(Records from a data source)
BEGIN

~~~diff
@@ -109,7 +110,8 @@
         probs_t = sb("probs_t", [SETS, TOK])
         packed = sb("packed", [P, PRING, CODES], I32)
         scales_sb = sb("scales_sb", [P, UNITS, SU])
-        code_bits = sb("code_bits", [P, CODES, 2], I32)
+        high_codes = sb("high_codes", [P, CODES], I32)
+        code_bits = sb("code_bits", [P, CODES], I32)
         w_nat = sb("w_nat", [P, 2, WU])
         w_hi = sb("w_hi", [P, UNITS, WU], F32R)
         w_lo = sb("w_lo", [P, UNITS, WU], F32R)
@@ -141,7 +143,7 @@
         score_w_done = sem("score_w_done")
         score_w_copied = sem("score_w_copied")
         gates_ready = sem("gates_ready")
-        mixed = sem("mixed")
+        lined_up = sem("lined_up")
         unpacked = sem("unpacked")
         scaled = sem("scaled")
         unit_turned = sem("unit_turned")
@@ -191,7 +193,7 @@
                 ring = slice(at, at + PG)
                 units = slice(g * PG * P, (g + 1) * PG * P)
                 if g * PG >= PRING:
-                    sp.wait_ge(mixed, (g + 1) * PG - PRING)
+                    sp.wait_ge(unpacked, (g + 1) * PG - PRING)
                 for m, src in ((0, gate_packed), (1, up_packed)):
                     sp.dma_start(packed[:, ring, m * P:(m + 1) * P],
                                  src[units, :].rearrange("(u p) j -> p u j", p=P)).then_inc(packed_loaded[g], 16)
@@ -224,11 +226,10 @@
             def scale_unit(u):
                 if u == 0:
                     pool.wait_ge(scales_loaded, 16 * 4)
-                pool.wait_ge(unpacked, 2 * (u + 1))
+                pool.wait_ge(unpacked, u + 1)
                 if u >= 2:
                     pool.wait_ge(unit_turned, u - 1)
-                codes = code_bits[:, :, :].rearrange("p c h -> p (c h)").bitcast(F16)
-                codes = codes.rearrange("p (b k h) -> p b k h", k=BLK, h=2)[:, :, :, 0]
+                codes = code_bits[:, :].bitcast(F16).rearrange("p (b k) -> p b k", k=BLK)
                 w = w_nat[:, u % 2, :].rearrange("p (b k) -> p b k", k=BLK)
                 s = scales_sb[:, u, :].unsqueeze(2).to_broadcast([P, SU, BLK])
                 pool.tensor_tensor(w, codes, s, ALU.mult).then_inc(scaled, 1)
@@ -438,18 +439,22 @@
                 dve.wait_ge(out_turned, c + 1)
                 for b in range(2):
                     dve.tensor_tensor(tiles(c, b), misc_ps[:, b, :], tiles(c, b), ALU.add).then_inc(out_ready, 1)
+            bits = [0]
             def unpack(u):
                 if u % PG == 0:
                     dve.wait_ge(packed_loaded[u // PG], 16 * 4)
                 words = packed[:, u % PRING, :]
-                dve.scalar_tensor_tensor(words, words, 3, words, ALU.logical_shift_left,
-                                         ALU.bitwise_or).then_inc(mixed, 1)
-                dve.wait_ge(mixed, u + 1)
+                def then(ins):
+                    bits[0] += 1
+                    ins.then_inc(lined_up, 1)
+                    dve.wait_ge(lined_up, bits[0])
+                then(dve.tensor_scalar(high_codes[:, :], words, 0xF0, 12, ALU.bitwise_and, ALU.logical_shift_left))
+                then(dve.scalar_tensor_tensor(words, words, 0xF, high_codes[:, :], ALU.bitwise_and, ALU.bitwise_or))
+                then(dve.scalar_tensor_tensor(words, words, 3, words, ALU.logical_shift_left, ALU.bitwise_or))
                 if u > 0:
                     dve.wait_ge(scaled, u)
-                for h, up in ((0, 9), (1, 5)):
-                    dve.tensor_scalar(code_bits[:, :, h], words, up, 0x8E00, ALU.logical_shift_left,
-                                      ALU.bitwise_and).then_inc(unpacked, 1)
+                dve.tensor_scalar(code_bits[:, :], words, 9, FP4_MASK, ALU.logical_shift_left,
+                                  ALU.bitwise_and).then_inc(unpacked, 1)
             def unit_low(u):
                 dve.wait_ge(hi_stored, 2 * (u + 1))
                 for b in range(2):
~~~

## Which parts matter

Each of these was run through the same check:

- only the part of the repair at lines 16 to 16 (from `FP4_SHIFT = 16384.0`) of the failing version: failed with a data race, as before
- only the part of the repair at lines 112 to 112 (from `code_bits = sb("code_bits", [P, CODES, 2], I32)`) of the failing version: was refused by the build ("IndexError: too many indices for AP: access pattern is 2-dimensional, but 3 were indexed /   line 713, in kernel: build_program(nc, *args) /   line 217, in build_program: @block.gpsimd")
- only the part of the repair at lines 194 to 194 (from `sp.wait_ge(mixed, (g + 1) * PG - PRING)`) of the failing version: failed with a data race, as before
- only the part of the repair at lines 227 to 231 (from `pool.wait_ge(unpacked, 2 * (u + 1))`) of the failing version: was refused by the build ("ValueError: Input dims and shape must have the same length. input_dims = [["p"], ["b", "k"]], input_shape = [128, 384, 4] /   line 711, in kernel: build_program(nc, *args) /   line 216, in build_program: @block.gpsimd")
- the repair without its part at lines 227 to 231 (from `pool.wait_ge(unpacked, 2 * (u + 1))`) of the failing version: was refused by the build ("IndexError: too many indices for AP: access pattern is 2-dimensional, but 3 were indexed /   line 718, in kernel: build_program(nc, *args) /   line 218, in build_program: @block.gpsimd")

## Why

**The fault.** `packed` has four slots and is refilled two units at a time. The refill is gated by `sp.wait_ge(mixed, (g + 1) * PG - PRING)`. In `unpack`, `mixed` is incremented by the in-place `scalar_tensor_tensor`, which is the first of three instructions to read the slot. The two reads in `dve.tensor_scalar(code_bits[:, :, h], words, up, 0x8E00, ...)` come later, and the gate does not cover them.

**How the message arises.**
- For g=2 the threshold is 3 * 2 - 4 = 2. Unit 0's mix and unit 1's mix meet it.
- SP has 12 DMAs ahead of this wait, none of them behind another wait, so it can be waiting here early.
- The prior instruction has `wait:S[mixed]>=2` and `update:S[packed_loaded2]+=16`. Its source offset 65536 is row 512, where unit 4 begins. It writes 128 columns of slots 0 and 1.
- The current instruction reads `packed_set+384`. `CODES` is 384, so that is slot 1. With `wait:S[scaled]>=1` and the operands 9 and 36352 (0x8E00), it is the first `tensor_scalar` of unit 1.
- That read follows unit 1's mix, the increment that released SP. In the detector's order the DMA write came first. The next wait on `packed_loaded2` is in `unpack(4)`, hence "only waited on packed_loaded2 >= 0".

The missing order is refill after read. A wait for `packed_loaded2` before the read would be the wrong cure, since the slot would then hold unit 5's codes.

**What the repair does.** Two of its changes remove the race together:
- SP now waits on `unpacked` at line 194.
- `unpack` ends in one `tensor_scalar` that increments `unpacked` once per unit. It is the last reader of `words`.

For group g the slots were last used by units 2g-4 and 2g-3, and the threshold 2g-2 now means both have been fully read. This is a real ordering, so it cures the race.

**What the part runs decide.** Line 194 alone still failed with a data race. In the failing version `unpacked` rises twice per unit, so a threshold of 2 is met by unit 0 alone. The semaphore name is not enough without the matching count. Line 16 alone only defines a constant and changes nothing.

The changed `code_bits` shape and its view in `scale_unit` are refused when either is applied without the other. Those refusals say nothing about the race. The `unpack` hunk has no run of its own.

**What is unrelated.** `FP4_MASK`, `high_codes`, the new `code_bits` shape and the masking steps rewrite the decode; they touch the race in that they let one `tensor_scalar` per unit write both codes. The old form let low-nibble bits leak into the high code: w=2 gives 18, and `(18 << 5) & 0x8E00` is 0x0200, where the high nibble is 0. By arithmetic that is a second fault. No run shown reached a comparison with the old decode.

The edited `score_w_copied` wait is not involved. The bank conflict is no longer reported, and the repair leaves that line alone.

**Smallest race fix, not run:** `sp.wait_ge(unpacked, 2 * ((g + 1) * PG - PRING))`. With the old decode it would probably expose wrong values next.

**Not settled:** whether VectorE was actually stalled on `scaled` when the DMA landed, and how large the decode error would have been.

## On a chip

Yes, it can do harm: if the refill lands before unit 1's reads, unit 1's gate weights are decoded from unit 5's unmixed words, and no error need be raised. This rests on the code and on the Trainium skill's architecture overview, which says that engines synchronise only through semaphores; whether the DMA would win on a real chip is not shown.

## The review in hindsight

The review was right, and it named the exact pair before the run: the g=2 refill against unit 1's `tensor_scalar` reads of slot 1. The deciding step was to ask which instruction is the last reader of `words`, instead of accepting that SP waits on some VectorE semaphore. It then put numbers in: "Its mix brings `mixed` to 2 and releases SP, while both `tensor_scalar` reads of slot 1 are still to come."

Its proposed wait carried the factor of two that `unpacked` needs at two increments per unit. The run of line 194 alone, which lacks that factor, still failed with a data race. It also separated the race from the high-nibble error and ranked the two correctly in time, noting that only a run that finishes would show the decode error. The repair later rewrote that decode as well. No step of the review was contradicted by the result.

END

If a line in the records above holds the string "refill", copy it.

» OUTPUT FOR THIS EXERCISE
**The fault.** `packed` has four slots and is refilled two units at a time. The refill is gated by `sp.wait_ge(mixed, (g + 1) * PG - PRING)`. In `unpack`, `mixed` is incremented by the in-place `scalar_tensor_tensor`, which is the first of three instructions to read the slot. The two reads in `dve.tensor_scalar(code_bits[:, :, h], words, up, 0x8E00, ...)` come later, and the gate does not cover them.
The missing order is refill after read. A wait for `packed_loaded2` before the read would be the wrong cure, since the slot would then hold unit 5's codes.
Yes, it can do harm: if the refill lands before unit 1's reads, unit 1's gate weights are decoded from unit 5's unmixed words, and no error need be raised. This rests on the code and on the Trainium skill's architecture overview, which says that engines synchronise only through semaphores; whether the DMA would win on a real chip is not shown.
The review was right, and it named the exact pair before the run: the g=2 refill against unit 1's `tensor_scalar` reads of slot 1. The deciding step was to ask which instruction is the last reader of `words`, instead of accepting that SP waits on some VectorE semaphore. It then put numbers in: "Its mix brings `mixed` to 2 and releases SP, while both `tensor_scalar` reads of slot 1 are still to come."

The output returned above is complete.